Tisch Asia, August 29, 2012 (source)

Ken Kwek, writer and director of Sex. Violence. Family Values

A new movie written and directed by Ken Kwek ’10 (MFA, Kanbar, Dramatic Writing), Sex.Violence.FamilyValues offers a fresh take on Singapore, telling ‘three dirrrty stories from the world’s cleanest city’. The film will open exclusively at Cathay Orchard Cineleisure on October 11, 2012.
Ken Kwek graduated from New York University Tisch School of the Arts Asia with an MFA in Dramatic Writing.
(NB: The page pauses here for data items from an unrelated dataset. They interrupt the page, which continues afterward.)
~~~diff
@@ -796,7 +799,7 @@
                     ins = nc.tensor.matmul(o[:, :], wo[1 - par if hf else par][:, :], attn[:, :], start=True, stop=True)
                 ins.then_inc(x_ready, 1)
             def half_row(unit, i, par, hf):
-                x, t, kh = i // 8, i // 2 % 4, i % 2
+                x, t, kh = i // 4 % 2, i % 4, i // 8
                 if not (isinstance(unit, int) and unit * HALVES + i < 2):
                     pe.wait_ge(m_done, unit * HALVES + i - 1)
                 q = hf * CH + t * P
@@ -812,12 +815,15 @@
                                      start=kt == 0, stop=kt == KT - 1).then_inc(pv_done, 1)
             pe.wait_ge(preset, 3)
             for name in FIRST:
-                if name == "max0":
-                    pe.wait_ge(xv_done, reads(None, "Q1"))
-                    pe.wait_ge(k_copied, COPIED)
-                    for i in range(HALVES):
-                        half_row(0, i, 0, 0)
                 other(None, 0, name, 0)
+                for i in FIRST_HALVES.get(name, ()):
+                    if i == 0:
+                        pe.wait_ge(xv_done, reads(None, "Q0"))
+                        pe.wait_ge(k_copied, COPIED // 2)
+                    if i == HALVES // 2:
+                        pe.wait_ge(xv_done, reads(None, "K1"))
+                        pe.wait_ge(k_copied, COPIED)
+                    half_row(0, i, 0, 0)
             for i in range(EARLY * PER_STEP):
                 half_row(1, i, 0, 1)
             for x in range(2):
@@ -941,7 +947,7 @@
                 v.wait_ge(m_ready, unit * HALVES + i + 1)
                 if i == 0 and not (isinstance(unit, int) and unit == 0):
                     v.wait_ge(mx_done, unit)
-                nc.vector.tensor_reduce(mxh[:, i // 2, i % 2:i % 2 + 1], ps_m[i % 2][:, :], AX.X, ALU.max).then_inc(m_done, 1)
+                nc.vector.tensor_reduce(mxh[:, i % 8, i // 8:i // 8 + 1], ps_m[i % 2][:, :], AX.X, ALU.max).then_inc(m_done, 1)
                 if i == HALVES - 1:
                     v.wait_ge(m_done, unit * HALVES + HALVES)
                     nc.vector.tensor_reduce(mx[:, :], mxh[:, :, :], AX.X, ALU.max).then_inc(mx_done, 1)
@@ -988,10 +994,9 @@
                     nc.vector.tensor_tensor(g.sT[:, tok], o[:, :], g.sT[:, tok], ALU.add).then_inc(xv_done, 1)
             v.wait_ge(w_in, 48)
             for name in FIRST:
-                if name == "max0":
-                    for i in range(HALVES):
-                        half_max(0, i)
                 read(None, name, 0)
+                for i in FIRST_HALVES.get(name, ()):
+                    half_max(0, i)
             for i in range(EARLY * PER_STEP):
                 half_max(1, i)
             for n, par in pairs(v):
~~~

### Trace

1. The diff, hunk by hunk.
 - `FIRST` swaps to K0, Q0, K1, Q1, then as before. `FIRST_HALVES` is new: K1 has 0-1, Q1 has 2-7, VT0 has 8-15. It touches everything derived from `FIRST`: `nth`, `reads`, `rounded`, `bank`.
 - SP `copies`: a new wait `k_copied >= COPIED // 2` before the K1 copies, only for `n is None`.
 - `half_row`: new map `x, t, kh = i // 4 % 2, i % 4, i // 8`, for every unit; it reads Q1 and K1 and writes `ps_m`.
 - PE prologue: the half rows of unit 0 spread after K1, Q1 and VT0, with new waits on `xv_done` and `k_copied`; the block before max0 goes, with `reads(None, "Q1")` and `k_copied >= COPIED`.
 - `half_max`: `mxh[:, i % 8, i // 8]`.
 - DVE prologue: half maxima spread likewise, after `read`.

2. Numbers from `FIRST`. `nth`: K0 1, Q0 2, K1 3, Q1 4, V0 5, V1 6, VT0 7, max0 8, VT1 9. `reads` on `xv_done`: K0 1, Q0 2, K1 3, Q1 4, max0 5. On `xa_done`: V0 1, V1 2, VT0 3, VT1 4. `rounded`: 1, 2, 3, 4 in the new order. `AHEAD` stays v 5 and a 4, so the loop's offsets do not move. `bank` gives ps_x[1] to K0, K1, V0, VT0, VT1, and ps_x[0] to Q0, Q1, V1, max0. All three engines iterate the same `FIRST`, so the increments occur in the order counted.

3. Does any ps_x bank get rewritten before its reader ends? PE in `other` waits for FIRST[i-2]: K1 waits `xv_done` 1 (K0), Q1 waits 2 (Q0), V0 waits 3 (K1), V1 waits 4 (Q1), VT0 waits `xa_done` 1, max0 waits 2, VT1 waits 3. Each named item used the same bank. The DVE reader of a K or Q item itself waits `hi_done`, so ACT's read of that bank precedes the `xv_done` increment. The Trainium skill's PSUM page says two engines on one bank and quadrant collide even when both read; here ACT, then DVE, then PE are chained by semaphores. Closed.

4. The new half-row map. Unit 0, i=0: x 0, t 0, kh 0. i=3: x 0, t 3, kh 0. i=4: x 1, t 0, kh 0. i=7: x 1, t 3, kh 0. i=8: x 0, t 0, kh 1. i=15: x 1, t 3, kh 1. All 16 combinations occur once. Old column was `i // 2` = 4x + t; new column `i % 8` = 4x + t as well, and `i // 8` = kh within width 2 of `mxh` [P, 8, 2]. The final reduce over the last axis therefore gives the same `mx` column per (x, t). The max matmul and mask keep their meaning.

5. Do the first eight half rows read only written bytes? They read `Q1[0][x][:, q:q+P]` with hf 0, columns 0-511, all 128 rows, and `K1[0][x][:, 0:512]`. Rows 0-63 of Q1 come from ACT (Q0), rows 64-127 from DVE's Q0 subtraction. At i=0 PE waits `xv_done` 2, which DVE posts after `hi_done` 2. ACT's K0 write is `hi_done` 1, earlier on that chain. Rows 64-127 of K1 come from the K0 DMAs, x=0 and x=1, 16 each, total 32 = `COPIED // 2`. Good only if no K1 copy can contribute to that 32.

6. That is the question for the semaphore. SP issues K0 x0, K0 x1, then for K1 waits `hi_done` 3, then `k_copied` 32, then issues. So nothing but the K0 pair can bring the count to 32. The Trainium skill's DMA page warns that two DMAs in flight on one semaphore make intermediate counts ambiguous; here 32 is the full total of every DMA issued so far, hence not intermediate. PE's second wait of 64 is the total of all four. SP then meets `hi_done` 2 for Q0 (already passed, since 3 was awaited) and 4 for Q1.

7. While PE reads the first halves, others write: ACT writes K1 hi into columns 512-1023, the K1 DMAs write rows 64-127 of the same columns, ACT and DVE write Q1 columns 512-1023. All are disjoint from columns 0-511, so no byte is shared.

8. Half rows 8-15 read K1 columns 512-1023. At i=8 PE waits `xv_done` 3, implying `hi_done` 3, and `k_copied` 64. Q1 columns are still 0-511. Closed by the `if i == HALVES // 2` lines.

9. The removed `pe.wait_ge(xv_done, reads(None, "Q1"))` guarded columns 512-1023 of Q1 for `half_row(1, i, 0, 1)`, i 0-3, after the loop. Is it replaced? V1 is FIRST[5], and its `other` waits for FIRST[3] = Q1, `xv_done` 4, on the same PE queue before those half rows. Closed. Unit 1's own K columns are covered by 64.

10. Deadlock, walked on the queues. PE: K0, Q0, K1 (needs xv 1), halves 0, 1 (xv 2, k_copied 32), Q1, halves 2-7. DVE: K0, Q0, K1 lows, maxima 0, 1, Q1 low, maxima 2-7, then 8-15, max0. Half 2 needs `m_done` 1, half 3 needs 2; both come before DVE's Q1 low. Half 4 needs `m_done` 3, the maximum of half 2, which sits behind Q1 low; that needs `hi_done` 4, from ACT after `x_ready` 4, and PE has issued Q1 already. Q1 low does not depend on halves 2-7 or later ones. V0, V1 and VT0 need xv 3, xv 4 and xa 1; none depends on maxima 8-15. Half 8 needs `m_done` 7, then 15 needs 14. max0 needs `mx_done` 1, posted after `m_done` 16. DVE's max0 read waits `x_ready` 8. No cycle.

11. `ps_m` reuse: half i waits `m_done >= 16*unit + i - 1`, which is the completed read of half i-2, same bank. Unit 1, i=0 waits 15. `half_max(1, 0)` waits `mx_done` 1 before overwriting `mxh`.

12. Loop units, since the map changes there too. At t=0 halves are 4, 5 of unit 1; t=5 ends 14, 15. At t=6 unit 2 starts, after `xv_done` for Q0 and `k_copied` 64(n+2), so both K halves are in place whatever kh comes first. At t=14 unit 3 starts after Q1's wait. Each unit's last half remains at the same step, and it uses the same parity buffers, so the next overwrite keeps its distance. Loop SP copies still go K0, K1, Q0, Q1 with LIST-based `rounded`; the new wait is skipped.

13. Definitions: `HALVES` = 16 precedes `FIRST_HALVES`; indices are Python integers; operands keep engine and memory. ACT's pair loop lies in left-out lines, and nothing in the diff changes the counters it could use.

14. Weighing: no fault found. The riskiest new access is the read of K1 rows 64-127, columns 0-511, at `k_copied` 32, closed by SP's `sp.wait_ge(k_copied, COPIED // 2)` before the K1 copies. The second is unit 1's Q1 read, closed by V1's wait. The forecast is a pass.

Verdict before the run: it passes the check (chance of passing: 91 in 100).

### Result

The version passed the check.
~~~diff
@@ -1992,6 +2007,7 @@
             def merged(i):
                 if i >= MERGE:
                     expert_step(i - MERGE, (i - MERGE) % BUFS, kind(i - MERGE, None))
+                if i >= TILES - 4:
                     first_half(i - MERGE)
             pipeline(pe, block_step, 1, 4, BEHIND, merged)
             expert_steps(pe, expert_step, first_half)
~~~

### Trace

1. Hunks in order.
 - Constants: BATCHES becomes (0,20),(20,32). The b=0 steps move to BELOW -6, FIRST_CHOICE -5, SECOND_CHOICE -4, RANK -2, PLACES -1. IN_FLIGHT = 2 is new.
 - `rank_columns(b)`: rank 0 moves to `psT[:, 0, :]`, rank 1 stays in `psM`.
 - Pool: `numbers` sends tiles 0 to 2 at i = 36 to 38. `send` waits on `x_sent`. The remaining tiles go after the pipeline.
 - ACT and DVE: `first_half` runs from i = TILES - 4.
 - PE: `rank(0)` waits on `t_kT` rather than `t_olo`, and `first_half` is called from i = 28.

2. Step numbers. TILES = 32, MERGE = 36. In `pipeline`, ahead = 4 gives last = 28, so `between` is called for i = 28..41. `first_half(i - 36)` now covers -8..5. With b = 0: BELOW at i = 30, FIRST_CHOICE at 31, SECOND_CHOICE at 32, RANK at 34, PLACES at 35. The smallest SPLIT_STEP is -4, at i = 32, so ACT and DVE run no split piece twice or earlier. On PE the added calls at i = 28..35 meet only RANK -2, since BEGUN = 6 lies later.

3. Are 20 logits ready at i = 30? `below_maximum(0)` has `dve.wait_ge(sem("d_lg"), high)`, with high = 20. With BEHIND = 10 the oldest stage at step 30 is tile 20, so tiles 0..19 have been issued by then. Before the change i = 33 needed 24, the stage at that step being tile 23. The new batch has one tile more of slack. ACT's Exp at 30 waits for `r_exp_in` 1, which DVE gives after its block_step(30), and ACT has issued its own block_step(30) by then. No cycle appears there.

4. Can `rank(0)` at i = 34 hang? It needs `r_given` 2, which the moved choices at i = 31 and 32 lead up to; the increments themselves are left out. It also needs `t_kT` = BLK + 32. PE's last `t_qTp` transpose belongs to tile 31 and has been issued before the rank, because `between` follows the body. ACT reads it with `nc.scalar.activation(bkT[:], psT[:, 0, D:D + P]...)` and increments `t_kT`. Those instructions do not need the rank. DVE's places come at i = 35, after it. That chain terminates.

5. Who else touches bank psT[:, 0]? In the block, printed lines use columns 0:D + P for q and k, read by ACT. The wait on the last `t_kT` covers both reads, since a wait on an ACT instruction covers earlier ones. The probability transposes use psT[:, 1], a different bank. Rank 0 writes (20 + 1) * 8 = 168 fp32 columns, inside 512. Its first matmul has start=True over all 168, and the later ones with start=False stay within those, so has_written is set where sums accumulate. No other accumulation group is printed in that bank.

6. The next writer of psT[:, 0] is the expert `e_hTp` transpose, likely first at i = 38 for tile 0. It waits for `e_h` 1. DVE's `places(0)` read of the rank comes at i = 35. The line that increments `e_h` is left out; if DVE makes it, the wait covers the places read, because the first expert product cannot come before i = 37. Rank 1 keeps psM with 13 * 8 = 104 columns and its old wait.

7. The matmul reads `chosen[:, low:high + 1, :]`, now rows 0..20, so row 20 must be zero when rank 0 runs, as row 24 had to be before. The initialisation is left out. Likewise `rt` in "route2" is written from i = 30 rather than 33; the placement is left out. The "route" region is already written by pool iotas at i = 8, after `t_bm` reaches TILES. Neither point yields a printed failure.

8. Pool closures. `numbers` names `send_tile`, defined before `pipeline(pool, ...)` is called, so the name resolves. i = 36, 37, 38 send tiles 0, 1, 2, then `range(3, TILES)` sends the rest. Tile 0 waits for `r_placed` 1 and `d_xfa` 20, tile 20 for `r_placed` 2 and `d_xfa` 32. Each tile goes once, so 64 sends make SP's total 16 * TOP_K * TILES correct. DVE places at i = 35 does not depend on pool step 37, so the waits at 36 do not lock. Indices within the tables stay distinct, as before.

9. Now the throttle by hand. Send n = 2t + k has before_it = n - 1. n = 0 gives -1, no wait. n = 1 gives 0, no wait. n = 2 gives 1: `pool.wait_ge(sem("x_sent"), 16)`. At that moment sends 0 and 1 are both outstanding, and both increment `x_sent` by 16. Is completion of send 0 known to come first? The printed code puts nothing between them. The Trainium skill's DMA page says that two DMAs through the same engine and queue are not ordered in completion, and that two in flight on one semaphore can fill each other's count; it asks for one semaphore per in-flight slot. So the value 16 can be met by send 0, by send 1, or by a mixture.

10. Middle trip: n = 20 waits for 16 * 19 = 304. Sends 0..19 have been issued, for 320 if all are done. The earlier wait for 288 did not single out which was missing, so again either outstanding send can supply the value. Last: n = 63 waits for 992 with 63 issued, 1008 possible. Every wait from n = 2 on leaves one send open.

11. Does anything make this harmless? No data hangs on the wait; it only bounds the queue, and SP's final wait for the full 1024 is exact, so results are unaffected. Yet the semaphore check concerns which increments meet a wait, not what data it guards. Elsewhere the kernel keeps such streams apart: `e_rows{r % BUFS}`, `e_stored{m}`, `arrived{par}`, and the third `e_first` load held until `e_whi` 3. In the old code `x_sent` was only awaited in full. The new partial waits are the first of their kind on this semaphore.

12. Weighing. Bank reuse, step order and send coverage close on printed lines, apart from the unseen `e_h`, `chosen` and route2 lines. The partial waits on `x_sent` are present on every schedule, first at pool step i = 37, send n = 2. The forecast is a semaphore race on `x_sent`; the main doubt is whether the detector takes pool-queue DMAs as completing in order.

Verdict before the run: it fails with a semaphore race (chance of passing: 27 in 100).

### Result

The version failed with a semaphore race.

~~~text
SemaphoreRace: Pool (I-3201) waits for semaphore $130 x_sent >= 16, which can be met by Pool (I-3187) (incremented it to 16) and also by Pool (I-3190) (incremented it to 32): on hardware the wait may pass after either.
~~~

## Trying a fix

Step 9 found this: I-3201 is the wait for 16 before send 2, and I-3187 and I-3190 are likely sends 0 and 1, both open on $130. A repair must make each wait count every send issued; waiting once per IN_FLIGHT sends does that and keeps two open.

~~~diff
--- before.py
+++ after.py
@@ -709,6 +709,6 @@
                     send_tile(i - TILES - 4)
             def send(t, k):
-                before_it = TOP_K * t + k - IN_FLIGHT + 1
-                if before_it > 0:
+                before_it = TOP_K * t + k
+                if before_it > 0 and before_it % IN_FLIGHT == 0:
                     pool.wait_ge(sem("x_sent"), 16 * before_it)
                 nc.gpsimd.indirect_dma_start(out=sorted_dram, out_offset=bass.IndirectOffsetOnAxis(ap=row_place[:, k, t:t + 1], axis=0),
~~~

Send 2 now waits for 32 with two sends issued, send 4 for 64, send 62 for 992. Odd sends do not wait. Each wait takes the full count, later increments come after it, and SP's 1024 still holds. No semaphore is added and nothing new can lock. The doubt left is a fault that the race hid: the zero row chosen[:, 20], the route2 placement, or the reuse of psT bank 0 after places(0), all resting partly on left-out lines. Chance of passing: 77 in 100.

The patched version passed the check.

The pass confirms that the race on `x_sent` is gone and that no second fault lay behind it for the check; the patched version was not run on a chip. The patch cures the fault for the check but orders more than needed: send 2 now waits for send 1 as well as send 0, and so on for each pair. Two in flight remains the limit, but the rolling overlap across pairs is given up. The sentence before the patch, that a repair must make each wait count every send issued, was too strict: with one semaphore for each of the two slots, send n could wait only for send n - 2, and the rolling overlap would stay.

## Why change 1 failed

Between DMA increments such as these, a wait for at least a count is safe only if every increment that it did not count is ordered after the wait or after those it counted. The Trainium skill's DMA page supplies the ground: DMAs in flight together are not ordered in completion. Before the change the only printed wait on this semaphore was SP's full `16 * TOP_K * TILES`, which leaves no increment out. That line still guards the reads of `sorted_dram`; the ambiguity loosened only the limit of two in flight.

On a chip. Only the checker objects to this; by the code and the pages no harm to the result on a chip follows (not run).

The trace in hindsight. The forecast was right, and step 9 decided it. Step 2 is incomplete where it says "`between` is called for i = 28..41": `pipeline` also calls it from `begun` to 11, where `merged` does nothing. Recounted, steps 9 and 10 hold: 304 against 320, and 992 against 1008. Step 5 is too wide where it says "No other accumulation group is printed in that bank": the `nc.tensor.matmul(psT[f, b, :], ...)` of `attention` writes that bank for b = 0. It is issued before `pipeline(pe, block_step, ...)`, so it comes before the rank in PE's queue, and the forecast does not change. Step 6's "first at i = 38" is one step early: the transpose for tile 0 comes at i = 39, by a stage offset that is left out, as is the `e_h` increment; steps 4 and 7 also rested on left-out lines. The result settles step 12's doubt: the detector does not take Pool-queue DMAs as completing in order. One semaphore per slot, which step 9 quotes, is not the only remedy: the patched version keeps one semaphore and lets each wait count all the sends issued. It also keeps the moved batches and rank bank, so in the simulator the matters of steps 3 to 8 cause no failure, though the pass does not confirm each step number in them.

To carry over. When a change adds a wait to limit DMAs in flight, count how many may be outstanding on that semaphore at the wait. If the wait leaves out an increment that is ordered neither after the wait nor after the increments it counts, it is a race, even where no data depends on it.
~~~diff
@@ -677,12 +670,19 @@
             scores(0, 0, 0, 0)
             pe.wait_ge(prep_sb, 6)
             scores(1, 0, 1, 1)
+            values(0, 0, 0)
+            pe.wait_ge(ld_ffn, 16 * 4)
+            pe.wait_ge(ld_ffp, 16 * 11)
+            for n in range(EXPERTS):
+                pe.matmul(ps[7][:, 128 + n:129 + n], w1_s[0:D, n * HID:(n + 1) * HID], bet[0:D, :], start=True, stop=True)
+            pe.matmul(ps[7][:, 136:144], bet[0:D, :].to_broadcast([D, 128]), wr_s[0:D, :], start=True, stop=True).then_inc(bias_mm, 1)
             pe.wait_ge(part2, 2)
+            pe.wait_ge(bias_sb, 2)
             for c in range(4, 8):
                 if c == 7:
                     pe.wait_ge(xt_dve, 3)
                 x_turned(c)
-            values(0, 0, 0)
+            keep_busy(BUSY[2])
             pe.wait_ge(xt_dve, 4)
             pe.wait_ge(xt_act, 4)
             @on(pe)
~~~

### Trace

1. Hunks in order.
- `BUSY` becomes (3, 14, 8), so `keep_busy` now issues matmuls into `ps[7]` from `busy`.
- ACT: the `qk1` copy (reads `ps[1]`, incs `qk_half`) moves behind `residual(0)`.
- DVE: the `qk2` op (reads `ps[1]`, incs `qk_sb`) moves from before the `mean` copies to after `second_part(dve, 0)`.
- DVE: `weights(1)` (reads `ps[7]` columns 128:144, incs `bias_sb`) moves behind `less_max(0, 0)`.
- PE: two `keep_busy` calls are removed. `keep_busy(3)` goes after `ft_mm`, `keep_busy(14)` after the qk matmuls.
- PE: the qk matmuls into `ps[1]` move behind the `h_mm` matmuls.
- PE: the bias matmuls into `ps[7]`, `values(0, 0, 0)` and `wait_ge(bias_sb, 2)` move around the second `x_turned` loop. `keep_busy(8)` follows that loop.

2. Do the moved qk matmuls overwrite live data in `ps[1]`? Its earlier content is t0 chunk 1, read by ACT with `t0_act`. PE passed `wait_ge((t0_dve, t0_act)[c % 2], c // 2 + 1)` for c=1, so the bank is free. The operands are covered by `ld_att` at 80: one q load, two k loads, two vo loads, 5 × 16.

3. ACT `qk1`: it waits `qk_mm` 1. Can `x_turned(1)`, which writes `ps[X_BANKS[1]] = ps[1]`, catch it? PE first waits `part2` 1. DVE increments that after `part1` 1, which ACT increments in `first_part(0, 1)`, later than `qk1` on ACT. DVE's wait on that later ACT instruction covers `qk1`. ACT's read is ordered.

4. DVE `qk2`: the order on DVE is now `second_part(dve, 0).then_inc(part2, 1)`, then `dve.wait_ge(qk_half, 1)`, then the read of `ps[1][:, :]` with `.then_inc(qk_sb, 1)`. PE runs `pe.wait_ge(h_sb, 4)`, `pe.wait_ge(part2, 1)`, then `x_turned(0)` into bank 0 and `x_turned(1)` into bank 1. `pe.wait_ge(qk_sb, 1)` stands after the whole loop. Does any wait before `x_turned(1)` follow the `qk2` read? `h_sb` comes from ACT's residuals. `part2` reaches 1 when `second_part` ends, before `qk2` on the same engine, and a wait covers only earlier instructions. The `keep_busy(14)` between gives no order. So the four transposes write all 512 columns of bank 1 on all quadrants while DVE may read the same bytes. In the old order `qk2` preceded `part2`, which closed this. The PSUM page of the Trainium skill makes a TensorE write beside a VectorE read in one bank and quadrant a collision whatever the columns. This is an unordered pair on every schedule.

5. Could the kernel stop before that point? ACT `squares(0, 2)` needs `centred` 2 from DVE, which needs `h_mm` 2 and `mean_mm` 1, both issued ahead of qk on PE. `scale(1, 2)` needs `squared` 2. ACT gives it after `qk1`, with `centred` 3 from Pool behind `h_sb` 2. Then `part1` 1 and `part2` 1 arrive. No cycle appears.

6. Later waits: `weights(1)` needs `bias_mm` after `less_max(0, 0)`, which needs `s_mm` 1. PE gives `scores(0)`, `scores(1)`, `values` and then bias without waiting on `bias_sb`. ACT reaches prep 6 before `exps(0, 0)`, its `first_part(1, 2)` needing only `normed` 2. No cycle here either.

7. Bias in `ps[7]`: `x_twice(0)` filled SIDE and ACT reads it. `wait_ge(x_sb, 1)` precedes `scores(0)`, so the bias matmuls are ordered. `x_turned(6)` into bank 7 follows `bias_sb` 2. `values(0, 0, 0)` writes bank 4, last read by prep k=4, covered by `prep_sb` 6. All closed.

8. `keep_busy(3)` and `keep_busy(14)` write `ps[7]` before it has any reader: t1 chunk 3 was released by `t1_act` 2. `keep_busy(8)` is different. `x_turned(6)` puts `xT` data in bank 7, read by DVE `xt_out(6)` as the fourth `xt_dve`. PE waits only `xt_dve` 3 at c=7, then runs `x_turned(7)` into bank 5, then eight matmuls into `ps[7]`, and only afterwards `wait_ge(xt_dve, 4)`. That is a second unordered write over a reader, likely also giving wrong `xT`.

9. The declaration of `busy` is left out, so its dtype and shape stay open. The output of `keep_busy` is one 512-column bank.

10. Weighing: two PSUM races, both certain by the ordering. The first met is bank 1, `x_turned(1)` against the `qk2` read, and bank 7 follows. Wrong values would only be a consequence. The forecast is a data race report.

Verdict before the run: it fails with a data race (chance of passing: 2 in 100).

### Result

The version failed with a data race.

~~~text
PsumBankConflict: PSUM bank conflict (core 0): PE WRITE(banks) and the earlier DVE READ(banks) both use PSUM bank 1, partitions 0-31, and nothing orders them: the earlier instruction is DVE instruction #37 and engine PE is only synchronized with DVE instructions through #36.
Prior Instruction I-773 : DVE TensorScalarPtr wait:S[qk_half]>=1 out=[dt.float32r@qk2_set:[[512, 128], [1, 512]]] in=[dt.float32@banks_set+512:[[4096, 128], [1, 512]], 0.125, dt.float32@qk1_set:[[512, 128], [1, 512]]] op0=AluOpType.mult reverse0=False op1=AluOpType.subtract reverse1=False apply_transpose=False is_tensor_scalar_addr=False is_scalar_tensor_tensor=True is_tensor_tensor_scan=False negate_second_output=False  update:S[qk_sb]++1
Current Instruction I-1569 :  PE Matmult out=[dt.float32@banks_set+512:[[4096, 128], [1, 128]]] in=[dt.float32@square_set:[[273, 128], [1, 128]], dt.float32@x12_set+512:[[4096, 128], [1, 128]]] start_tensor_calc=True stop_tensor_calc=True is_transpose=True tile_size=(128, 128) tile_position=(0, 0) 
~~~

His other writing credits include screenplays for The Blue Mansion,It’s A Great, Great World and Kidnapper.
Sex.Violence.FamilyValues features three stories looking at an alternative side of Singapore.  Story one in Sex.Violence.FamilyValues is about a kindergarten principal who is disturbed to find a series of morbid cartoons drawn by a docile pupil. The second story is about a porn actor struggling with his role in a Singapore’s first ‘romantic cumedy,’ and the last story is about a nightclub bouncer who faces off with the toughest troublemaker he has ever encountered: a teenage stripper.
Sex.Violence.FamilyValues has screened in film festivals around the world, and received the Audience Award at the Gotham Screen International Film Festival in New York.
The film stars Adrian Pang, Pam Oei, Sylvia Ratonel, Tan Kheng Hua, Benjamin Heng, Osman Sulaiman and Vadi PVSS. Sex. Violence. FamilyValues is produced by The Butter Factory and Ken Kwek.

 
 
(source)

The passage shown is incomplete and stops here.